Поэтому побыть в беззаботном кругу друзей или просто в уютном одиночестве, размышляя о чем-то приятном, не связанном со службой, приходилось в основном в отпуске. В подобных случаях Андрей говорил себе: ничего, уйду на пенсию, время будет принадлежать только мне, тогда все и наверстаю, прочитаю массу интересных книг, буду посещать музеи, театры… Так он себя успокаивал, хотя прекрасно понимал, что без нынешних его дел, рискованных, смертельно опасных, но именно в силу этого очень заманчивых для настоящего мужчины, он просто не сможет существовать, ведь они – смысл и цель его жизни.
Но сейчас, проходя по улице, он вдруг увидел афишу на круглой тумбе, извещавшую о выставке художника Казимира Малевича. Он был поражен: в таком далеком городе столь редкий художник? Да кто здесь знает о нем? Корнев когда-то видел картины Малевича, выставленные в Москве, и они оставили в нем смутное, неоднозначное воспоминание о себе. Он так до сих пор и не прояснил для себя настоящего отношения к этому художнику. Андрей назвал бы свое восприятие так: любопытство, соединенное с недоумением от встречи с чем-то необычным, неординарным. Глубже разобраться он не имел возможности. Но интерес к художнику остался, и сейчас, увидев его выставку, заинтригованный, он решил воспользоваться моментом, чтобы обновить, а может быть, и пополнить свои впечатления.

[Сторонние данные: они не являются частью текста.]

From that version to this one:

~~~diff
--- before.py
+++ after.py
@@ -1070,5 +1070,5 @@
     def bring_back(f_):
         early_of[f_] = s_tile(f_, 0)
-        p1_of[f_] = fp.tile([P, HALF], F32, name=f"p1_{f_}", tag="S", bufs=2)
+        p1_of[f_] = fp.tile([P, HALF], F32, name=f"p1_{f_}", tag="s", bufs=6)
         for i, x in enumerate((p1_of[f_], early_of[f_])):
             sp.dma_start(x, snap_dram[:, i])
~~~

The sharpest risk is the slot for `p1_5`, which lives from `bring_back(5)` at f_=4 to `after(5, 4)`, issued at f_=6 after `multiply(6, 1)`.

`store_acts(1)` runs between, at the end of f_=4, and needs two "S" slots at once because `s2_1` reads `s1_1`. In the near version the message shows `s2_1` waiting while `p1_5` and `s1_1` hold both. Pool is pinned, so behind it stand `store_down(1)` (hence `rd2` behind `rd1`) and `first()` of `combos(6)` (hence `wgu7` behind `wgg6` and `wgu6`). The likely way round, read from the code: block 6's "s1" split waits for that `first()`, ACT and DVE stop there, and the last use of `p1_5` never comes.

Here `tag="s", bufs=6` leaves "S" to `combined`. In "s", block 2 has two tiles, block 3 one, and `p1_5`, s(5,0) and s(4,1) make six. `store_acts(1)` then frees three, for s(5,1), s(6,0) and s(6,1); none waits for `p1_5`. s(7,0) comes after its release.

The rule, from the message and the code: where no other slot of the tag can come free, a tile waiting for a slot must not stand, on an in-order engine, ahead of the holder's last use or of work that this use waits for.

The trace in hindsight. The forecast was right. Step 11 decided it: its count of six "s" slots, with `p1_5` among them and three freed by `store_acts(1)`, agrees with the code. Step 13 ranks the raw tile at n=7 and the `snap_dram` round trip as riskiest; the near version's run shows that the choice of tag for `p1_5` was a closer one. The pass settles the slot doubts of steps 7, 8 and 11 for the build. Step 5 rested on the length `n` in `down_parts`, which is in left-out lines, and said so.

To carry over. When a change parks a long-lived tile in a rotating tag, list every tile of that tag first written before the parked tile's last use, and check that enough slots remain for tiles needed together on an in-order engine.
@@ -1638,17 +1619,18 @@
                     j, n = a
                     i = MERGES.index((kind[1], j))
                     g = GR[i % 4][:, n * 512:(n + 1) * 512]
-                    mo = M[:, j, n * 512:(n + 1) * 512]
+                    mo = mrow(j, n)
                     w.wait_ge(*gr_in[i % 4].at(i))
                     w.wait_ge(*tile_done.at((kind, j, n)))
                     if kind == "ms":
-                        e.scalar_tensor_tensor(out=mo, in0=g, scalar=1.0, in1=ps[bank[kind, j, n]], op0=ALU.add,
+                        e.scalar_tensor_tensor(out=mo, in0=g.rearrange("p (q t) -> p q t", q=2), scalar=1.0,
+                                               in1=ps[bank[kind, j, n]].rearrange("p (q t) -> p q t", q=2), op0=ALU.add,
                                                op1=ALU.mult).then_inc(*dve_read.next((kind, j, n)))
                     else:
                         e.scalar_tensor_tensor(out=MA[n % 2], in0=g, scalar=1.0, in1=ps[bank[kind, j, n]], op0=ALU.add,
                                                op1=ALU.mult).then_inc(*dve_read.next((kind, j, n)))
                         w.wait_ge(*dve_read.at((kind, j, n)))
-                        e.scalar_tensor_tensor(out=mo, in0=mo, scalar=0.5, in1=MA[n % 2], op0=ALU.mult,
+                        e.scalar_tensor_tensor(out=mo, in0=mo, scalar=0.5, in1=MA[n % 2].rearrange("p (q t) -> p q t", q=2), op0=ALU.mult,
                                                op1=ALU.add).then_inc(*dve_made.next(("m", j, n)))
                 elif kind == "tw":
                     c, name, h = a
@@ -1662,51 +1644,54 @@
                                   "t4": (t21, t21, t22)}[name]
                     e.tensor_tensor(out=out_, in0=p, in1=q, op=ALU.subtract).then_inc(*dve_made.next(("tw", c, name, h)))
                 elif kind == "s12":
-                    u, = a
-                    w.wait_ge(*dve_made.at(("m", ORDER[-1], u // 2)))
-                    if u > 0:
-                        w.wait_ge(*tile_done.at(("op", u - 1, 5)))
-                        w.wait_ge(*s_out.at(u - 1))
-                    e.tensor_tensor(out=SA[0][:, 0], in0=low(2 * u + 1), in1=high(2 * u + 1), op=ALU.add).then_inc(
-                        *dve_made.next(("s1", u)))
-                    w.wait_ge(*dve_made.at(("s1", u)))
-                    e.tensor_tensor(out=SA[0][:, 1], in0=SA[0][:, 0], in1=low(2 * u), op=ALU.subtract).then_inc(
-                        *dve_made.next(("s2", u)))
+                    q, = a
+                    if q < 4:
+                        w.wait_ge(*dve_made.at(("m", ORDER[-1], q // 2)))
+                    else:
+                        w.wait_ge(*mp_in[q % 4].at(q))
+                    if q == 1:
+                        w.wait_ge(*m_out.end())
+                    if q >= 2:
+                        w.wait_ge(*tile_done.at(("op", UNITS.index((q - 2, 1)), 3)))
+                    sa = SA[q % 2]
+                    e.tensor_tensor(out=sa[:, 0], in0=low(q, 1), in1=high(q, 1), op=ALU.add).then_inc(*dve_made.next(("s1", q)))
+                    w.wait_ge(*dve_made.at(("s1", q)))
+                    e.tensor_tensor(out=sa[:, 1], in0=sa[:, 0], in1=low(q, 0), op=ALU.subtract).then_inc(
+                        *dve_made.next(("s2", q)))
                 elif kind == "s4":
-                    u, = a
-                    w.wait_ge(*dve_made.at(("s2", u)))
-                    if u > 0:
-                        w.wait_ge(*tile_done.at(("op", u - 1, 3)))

Впрочем, была еще одна причина особого внимания Андрея к этому мастеру. Непосредственный начальник Корнева, никогда не унывающий Георгий Симонян обычно так наставлял своих починенных:
– Глянь сюда, ядрена вошь, – это было любимое выражение начальника, – я тебе сейчас наглядно покажу, как надо работать.

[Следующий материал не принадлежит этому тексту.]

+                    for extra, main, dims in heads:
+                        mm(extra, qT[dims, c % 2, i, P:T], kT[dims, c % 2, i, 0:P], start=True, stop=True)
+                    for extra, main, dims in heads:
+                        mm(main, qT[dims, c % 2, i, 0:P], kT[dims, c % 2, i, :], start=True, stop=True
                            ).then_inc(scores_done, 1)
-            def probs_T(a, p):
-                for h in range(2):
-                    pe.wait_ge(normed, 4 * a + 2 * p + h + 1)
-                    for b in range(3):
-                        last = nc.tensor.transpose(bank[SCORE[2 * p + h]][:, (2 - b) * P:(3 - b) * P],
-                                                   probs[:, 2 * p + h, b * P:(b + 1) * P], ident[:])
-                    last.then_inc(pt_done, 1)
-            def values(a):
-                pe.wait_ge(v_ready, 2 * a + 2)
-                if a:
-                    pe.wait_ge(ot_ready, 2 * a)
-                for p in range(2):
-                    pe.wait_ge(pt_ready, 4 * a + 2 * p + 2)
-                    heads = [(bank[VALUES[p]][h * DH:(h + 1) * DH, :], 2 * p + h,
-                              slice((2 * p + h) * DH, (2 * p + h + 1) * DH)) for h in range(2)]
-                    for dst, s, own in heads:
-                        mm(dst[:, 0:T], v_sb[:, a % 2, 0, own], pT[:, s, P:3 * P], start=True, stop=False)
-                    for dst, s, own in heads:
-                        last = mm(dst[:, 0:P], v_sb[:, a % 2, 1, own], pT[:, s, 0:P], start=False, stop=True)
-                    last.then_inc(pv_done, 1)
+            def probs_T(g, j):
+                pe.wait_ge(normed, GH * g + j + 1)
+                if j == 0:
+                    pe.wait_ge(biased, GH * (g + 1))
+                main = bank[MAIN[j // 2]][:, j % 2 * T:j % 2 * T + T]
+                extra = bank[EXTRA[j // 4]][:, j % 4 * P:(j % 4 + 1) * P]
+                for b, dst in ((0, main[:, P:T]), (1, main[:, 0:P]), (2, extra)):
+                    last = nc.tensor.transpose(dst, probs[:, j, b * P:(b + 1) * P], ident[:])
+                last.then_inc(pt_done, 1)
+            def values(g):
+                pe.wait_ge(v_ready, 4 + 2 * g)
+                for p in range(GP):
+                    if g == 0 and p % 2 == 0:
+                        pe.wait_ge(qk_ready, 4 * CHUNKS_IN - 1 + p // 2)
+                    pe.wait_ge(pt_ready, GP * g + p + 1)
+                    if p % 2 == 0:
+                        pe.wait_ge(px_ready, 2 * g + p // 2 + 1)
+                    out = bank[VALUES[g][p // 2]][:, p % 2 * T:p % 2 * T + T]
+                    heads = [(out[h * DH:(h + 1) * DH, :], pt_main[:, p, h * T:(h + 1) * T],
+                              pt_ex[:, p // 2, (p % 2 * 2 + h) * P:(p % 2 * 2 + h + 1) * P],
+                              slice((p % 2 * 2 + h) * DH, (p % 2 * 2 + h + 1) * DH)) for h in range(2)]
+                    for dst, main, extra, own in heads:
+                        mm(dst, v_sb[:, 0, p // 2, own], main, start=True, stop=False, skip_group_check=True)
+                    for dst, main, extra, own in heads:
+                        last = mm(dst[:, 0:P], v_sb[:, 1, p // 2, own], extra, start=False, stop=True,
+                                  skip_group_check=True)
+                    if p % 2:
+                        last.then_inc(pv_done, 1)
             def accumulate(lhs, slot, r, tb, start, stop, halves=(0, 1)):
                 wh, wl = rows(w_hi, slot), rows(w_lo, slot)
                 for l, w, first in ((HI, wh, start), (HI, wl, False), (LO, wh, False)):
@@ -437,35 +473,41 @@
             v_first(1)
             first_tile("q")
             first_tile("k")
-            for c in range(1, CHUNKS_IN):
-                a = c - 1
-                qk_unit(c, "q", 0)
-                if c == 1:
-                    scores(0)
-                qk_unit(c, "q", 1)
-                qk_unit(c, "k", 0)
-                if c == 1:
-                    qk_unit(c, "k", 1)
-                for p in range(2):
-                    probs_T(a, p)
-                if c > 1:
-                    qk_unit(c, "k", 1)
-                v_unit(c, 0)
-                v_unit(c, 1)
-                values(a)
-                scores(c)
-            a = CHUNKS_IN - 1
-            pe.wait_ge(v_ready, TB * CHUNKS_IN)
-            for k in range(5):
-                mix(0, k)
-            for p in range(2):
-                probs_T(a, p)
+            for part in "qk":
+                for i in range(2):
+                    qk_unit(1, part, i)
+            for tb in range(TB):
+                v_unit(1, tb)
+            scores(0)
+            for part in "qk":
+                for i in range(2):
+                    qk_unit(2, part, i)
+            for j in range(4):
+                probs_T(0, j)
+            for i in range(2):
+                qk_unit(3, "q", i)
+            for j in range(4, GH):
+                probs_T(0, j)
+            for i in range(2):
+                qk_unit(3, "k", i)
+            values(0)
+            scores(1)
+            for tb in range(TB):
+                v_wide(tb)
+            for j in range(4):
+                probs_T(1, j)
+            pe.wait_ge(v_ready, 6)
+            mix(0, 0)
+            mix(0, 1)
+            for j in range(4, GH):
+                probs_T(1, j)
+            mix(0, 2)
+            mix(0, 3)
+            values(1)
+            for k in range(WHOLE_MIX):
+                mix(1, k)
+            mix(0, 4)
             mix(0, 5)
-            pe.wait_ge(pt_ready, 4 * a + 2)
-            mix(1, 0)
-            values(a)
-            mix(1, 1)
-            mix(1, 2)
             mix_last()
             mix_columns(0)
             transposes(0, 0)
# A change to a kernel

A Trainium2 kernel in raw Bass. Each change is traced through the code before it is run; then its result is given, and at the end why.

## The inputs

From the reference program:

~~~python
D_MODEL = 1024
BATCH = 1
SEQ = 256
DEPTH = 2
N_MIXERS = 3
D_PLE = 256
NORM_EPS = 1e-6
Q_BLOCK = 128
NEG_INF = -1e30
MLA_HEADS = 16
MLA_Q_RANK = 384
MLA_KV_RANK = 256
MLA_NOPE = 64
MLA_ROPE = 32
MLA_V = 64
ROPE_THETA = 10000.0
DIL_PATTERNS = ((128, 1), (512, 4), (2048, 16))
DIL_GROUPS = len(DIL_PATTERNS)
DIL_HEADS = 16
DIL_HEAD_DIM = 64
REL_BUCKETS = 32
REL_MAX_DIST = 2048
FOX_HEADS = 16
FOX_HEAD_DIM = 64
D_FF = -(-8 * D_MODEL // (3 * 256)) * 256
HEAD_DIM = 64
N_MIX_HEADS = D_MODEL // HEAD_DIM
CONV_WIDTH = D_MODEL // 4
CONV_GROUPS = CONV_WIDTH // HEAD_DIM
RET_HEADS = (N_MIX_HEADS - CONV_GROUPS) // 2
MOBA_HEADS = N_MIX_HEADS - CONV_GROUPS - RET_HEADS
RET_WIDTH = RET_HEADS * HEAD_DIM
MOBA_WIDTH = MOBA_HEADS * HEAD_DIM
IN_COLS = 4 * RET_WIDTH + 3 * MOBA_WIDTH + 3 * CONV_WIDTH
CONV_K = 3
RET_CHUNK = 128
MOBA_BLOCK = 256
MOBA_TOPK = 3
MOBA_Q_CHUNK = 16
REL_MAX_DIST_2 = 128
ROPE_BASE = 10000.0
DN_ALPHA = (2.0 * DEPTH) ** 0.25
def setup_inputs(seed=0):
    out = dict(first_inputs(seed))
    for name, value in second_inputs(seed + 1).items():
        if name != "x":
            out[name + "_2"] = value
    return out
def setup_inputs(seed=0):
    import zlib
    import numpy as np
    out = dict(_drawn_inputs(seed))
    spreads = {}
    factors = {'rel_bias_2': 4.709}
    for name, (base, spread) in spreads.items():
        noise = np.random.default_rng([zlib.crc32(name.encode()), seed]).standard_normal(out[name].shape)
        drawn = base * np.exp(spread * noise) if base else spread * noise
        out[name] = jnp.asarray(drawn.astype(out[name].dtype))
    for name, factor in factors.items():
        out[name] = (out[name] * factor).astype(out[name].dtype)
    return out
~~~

И он рисовал на бумагу карандашом квадрат.
– Этот квадрат – дело, которое мы раскрываем. Все, что лежит за этим квадратом, нас не касается. Нас интересует только то, что внутри, и здесь мы должны знать все, до самых, как говорит известная телереклама, кончиков. Пока же квадрат для нас сплошное белое пятно. Но когда он из белого превратится в абсолютно черный, – тут он жирно заштриховывал квадрат, – и нам все в нем станет ясно, вот тогда мы будем радоваться, есть шашлык и запивать его молодым вином. Понял, ядрена вошь?
Этот симоняновский черный квадрат стал впоследствии для Корнева некой путеводной звездой в работе. И когда он узнал о художнике, который для себя и других тоже открыл «Черный квадрат», превратив его в высшее достижение своего творчества, то, естественно, не мог остаться к нему безразличным.

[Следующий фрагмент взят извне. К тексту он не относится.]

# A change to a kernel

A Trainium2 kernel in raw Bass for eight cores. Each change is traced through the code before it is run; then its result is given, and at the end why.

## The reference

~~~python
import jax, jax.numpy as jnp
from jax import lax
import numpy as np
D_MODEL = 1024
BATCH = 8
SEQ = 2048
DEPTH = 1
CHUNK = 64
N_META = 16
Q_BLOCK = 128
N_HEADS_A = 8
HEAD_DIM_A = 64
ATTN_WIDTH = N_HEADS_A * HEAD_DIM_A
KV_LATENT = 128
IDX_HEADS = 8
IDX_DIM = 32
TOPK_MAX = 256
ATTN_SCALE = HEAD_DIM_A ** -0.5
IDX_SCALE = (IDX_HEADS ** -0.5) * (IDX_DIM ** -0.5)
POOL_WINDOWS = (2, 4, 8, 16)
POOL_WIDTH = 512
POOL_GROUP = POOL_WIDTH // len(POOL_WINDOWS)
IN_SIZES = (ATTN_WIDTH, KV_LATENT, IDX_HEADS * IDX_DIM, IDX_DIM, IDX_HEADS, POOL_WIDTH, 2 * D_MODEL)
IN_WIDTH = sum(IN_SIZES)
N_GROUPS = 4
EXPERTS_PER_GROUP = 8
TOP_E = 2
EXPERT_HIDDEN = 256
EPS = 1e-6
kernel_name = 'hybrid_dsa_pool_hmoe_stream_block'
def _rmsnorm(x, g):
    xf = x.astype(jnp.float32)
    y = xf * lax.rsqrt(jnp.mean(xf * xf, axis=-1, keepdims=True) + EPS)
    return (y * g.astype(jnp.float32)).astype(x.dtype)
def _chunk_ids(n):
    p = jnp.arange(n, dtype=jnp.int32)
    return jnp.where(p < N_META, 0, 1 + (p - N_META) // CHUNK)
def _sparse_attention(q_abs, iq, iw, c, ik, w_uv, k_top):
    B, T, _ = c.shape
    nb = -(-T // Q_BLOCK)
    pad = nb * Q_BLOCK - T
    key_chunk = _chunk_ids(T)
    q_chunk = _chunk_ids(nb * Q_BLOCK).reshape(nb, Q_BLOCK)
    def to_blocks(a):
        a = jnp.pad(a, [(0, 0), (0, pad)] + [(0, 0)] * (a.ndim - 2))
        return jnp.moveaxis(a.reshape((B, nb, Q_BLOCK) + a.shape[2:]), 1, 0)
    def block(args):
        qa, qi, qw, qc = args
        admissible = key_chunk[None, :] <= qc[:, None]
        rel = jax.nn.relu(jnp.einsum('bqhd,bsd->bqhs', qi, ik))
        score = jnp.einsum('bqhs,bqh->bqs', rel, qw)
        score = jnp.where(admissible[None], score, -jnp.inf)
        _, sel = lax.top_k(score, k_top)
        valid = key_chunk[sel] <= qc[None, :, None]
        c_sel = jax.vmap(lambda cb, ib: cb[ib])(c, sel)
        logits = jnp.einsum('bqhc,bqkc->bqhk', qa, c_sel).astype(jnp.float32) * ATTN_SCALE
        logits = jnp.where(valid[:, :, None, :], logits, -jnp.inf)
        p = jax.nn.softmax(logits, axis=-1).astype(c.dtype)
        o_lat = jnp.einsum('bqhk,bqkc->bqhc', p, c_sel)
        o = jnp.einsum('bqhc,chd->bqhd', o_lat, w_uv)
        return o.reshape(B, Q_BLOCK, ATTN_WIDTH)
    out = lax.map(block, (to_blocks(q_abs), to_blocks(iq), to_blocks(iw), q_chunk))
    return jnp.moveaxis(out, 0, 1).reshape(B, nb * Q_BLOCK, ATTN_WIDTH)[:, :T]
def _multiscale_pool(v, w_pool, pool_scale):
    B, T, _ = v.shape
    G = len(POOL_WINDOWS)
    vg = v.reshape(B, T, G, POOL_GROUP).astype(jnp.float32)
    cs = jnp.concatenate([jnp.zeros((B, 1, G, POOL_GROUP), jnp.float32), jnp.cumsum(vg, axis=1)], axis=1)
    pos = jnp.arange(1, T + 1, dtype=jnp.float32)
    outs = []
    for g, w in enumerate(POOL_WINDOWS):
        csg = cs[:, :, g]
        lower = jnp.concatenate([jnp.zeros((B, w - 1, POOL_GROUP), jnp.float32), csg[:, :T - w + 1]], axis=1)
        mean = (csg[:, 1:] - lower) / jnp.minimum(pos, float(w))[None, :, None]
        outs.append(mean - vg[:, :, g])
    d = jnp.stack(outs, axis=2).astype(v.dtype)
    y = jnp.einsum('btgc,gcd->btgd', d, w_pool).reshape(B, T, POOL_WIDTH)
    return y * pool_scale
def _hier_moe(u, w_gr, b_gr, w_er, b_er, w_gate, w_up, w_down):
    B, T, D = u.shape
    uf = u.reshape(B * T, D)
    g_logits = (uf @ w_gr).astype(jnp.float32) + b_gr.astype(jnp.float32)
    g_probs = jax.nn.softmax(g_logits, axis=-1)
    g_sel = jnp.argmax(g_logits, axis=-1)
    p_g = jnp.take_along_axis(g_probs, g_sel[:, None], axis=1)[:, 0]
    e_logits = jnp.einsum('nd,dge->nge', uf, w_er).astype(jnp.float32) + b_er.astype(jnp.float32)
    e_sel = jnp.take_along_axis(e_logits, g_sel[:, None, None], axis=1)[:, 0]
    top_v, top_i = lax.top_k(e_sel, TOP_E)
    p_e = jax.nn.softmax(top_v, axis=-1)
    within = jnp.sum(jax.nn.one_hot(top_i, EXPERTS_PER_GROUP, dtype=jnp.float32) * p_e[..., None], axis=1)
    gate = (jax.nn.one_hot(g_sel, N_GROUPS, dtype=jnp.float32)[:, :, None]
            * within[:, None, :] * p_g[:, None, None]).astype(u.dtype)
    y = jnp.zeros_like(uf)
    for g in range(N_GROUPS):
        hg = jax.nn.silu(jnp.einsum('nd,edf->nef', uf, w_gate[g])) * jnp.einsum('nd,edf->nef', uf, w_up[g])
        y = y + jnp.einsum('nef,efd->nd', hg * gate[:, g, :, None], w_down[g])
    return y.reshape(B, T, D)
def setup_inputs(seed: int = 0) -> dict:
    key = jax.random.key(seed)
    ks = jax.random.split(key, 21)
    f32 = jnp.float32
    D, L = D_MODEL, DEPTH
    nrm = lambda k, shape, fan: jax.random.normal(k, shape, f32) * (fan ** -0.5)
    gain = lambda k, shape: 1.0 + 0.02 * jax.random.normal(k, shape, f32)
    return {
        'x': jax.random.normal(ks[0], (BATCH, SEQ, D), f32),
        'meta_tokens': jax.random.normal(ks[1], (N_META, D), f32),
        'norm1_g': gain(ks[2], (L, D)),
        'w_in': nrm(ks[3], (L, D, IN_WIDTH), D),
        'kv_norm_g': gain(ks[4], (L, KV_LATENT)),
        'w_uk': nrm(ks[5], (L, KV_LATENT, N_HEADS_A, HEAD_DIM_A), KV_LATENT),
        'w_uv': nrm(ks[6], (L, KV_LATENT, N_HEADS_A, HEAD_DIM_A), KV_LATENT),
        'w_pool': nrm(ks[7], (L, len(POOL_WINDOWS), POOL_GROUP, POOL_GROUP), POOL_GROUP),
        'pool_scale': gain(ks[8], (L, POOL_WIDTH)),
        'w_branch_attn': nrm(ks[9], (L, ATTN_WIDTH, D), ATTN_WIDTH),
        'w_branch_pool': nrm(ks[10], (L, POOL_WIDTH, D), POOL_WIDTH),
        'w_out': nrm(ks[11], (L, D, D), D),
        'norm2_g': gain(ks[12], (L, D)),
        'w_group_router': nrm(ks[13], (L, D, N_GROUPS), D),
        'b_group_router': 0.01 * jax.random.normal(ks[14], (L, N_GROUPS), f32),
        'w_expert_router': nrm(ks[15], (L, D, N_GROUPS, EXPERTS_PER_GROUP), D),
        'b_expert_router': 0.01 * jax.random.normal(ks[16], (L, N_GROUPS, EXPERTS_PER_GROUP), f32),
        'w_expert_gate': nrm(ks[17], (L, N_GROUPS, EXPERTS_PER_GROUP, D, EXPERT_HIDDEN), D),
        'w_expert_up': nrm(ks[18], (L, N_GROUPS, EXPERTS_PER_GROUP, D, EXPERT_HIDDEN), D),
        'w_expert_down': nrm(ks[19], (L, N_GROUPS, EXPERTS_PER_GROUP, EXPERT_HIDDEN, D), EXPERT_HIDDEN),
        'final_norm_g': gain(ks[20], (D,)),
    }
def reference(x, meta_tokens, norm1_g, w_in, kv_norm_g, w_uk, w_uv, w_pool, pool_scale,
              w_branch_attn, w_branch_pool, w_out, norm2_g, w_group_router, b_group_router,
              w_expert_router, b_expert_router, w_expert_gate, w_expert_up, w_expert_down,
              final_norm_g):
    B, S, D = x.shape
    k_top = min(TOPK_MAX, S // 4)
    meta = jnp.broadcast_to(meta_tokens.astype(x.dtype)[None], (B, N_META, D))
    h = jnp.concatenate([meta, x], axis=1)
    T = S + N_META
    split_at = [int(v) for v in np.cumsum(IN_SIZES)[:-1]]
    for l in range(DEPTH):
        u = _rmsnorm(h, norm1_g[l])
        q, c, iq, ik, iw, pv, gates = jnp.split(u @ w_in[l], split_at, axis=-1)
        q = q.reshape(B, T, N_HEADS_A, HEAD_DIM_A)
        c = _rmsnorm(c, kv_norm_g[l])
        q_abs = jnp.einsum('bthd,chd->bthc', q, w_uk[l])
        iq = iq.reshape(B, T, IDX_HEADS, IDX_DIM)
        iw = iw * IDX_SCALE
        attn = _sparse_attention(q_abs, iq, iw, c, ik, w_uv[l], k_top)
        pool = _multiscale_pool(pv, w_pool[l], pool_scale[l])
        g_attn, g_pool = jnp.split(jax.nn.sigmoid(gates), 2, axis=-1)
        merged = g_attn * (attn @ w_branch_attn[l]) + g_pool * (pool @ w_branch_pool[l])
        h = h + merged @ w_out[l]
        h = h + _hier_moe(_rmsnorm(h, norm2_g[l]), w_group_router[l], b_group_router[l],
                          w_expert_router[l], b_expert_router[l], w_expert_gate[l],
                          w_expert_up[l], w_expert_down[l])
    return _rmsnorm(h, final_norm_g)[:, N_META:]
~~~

Выставка помещалась в красивом бирюзового цвета здании второй половины ХУШ века, бывшем Путейном дворце Екатерины Великой, построенном Потемкиным накануне путешествия царицы на юг. В советское время дворец заняли местный краеведческий музей и картинная галерея. Нынче их основательно потеснили коммерческие фирмы и киоски, расположившиеся на первых этажах дворца, а его ажурные окна были закрыты размалеванными рекламными щитами.